Notre principal marché, c’est la Suisse, et les régions touristiques étrangères nous concurrencent depuis peu. Elles ont raison de le faire, car elles courtisent un groupe cible proche, amateur de bonnes affaires et peu enclin à critiquer. Il est parfaitement logique que les Autrichiens fassent de la publicité ici. Ce phénomène nous porte naturellement préjudice, et nous le combattons, notamment avec le produit «école de ski incluse». Nous investissons tous les ans environ un million de francs pour pouvoir proposer gratuitement ce produit aux clients de nos hôtels et de nos logements de vacances.

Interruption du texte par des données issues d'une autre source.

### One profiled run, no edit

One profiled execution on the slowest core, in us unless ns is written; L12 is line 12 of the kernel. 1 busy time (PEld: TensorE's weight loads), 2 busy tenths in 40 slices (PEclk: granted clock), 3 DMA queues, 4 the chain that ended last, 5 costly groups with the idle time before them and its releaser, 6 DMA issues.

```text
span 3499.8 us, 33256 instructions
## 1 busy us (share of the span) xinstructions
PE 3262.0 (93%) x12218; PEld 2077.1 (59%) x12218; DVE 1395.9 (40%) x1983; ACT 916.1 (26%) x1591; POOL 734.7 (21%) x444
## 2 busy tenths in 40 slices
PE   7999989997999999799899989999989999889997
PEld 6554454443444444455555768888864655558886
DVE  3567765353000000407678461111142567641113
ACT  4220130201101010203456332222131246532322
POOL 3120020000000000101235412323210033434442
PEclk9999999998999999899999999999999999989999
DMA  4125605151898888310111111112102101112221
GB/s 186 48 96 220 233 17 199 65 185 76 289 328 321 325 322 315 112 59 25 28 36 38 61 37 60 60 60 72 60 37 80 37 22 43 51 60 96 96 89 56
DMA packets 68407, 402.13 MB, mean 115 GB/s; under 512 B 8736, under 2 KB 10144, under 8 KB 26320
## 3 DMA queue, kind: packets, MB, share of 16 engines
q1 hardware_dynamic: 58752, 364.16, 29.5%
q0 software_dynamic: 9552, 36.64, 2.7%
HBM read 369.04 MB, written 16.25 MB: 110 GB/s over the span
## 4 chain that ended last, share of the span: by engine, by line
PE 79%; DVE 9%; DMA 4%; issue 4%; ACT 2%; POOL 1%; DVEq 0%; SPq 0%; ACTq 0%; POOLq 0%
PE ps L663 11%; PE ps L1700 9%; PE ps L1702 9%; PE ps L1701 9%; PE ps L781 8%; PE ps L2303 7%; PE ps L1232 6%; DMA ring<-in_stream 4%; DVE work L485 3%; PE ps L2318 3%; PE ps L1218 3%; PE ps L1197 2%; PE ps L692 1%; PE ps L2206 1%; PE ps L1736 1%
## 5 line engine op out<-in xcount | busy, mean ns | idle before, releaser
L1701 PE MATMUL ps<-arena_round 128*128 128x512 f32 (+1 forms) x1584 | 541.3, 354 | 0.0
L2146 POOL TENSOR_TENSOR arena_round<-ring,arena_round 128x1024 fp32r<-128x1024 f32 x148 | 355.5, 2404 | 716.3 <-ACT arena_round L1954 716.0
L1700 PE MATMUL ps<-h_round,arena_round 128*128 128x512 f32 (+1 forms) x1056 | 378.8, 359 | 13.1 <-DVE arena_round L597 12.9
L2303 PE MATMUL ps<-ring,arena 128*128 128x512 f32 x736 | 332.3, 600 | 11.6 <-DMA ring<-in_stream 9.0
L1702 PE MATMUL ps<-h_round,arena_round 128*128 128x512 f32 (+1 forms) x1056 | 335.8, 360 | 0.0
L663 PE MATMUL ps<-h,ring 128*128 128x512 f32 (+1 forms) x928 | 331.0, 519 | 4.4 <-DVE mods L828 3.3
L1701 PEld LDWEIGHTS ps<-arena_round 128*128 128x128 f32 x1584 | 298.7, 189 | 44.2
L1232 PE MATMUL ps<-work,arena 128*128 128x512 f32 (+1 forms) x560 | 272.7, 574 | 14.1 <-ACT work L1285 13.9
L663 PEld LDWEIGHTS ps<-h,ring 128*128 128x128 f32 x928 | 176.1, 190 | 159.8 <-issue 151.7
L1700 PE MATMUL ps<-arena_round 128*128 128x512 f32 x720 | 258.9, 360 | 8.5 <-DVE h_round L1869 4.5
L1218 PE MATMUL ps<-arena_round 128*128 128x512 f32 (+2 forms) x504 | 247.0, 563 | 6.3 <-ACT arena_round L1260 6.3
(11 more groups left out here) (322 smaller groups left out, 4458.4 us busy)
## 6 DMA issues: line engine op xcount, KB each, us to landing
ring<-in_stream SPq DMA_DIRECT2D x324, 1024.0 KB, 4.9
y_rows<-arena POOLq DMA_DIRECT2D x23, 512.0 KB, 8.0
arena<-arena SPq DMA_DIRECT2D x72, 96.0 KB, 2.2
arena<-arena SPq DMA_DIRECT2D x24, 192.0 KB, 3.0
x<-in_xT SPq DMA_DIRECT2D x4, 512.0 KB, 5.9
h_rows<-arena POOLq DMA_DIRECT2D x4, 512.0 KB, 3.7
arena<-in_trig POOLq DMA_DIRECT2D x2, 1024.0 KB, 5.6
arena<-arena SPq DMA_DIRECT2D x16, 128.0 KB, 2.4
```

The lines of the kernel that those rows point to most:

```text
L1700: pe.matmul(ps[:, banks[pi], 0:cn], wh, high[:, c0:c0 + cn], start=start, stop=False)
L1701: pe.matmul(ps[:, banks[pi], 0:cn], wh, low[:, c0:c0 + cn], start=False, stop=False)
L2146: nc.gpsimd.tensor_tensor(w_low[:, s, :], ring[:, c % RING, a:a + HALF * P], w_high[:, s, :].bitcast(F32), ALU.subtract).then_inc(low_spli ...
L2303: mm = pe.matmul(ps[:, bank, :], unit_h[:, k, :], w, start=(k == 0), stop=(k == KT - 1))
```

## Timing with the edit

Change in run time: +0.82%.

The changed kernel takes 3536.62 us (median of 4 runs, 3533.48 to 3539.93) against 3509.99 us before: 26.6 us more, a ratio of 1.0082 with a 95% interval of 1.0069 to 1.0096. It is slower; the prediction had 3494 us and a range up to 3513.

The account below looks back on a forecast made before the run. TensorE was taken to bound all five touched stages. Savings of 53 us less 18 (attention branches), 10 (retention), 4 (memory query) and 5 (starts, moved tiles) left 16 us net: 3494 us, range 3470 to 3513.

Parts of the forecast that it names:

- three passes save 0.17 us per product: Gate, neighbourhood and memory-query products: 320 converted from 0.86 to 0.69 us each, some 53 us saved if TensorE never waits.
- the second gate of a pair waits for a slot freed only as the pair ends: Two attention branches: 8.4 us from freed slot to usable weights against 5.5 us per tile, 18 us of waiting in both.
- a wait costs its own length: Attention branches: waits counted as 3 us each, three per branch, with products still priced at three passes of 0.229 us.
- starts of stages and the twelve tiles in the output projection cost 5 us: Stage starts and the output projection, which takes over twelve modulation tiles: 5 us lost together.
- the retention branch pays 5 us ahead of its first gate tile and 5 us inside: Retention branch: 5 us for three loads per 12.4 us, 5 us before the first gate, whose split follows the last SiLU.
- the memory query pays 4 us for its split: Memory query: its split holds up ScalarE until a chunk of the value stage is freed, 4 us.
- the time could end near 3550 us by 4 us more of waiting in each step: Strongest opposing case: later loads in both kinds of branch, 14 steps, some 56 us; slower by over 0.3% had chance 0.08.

Ne serait-ce pas à Suisse Tourisme de lutter contre cette publicité?
Je souhaiterais que Suisse Tourisme se manifeste de façon plus visible sur les marchés étrangers, qui démarchent à leur profit les touristes suisses, et soutienne les grands événements au rayonnement international. Je pense là par exemple au Weltklasse Zurich. Ce meeting d’athlétisme est une super plateforme pour représenter la Suisse. Où à certaines personnes comme Roger Federer.

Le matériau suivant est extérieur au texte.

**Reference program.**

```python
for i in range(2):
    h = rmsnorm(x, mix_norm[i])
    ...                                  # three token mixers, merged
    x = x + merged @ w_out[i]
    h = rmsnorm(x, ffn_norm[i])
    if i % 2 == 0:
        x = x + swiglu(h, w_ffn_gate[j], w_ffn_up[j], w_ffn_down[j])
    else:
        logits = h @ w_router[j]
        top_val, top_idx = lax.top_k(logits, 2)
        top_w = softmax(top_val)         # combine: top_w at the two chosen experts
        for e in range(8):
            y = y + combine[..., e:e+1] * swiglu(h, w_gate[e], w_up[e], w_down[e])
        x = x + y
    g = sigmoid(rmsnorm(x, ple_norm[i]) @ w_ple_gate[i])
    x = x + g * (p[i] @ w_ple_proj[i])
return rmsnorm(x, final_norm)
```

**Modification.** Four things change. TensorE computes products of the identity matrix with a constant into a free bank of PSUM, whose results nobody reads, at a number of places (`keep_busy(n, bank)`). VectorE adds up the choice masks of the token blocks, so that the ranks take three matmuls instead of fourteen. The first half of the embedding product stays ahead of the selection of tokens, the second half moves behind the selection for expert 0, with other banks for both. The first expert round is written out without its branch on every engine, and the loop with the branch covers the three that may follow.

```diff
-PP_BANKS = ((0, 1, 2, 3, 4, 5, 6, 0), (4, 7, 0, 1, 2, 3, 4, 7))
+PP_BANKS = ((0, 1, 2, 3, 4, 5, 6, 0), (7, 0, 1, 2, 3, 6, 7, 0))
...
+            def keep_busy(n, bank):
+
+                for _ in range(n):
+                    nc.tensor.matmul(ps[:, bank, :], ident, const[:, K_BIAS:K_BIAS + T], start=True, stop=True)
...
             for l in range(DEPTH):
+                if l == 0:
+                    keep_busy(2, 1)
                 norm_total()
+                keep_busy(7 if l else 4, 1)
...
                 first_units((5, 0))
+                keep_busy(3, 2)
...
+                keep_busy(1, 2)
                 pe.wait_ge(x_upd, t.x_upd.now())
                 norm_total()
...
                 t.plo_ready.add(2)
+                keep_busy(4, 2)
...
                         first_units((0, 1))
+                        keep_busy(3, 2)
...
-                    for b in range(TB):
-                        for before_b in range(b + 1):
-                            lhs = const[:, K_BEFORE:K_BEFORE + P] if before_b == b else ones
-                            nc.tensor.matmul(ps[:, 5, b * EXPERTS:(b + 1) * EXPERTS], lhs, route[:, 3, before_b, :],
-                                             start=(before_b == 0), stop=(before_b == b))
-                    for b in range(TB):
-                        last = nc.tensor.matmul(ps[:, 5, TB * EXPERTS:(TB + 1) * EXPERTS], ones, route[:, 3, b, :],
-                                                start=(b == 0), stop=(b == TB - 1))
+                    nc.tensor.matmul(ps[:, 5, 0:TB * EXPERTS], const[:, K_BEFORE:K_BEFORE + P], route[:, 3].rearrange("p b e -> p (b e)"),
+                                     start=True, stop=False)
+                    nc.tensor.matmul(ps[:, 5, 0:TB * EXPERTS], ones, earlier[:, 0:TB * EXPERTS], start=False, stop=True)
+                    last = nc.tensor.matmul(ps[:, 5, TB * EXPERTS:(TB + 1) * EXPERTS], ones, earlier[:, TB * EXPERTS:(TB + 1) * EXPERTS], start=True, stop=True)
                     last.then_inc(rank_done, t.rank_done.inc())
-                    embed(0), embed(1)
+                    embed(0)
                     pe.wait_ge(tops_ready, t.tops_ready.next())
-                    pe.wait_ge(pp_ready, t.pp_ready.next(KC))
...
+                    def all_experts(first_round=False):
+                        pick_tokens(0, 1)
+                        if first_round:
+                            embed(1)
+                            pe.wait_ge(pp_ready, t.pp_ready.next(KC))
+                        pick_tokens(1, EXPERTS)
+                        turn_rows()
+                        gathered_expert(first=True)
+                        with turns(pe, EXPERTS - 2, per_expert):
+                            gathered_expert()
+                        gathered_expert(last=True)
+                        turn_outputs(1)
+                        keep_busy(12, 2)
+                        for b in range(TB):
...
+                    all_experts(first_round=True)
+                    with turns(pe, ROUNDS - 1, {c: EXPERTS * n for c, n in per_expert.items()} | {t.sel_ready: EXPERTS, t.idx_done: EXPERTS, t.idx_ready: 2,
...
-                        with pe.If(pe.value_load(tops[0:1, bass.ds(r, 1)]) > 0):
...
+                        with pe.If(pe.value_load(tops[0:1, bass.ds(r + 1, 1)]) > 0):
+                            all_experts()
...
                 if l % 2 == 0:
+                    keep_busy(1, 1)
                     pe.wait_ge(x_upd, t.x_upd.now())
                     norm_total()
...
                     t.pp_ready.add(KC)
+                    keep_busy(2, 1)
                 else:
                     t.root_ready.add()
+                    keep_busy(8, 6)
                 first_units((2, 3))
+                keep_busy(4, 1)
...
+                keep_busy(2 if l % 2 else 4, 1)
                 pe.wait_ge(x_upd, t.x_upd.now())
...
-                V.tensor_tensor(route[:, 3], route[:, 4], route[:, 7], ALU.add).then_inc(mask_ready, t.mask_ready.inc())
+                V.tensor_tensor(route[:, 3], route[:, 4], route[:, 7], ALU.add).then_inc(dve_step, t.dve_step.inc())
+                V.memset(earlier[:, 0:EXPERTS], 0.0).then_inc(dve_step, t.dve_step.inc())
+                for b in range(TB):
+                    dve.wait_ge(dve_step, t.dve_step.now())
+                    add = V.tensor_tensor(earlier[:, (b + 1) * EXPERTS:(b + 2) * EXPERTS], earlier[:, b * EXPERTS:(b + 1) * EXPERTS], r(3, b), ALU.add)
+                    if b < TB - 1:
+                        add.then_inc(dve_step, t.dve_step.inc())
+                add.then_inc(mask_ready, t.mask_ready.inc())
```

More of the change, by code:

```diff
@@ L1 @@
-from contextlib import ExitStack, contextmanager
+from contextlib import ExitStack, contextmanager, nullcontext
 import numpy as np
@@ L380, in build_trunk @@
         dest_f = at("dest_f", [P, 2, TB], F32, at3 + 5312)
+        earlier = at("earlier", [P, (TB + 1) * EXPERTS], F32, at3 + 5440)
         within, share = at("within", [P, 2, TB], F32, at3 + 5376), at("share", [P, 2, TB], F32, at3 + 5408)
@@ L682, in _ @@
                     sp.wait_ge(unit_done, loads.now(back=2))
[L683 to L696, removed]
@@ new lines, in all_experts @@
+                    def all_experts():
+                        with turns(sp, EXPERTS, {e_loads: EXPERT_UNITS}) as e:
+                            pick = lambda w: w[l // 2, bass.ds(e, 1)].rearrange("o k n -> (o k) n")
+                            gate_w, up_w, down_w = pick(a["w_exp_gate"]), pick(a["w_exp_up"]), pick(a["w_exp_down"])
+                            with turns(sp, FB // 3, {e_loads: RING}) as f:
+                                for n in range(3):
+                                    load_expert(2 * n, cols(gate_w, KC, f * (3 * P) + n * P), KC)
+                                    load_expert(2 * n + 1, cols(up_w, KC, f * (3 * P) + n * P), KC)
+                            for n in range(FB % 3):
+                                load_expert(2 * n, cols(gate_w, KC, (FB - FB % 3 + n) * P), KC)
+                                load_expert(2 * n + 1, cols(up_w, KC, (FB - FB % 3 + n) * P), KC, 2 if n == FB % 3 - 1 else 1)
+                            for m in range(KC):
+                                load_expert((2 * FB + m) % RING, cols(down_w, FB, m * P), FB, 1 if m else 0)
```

Quelles sont, selon vous, les clés du succès d’une entreprise?
Il y a, à mon sens, trois notions centrales. Il faut d’abord, faire preuve de flexibilité, parce que notre monde fébrile a besoin de traiter les choses rapidement. Ensuite, être un modèle, parce qu’on peut motiver les gens s’ils sentent qu’on vit pour ce qu’on fait. Enfin, avoir le courage de défendre ses opinions et de les imposer, y compris en cas de résistance. La fermeté est un fondement important de réussite d’une entreprise.

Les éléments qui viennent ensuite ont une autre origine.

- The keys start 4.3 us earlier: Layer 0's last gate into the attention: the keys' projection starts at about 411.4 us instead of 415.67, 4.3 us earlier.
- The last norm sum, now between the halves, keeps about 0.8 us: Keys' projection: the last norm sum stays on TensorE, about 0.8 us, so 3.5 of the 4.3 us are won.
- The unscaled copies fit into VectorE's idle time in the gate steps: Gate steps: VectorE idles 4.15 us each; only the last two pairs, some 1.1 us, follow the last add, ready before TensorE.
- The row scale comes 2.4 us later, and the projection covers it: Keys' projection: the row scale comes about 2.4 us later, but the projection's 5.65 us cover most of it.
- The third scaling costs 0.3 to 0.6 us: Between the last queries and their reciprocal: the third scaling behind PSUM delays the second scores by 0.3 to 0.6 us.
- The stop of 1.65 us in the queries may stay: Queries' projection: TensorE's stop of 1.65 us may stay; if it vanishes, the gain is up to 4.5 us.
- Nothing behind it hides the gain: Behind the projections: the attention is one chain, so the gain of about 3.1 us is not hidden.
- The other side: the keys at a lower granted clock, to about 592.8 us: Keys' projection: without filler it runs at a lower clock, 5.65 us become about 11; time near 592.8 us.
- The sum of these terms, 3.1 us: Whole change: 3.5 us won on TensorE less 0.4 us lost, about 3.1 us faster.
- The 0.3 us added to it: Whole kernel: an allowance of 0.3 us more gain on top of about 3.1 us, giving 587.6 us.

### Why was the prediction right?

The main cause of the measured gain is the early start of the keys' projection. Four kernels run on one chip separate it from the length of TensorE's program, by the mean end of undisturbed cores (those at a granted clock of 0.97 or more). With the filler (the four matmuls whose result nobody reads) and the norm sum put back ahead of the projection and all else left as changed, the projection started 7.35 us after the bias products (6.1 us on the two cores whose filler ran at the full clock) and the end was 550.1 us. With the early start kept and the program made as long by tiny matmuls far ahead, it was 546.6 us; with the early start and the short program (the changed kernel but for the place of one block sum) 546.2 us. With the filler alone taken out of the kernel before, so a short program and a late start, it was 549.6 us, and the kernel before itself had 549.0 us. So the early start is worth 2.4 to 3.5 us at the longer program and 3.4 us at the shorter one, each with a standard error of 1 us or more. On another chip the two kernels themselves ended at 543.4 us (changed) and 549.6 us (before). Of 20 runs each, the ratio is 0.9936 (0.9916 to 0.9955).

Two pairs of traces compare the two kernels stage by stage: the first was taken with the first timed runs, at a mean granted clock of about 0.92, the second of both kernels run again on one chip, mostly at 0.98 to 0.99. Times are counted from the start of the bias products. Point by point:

L’hôtellerie et la gastronomie créent certes beaucoup d’emplois, mais elles font partie des secteurs à bas salaires. Il en va de même pour les funiculaires et les remontées mécaniques. Quelle importance y revêt la prévoyance vieillesse?
Je pense que seule une minorité de personnes pense aux conséquences du fait qu’elles gagnent peu ou qu’elles ne travaillent que de façon saisonnière sur leur prévoyance vieillesse. Il y a sans doute deux raisons à cela: beaucoup de ces emplois sont occupés par de jeunes gens fraîchement formés et qui ne se préoccupent pas encore de ce qui se passera dans 40 ans. Il y a aussi, d’autre part, des employés plus âgés qui travaillent, par exemple, aux remontées mécaniques, et qui le font avant tout par passion, sans penser à la prévoyance vieillesse. Et, pour tout vous dire, nous parlons peu de ce sujet. 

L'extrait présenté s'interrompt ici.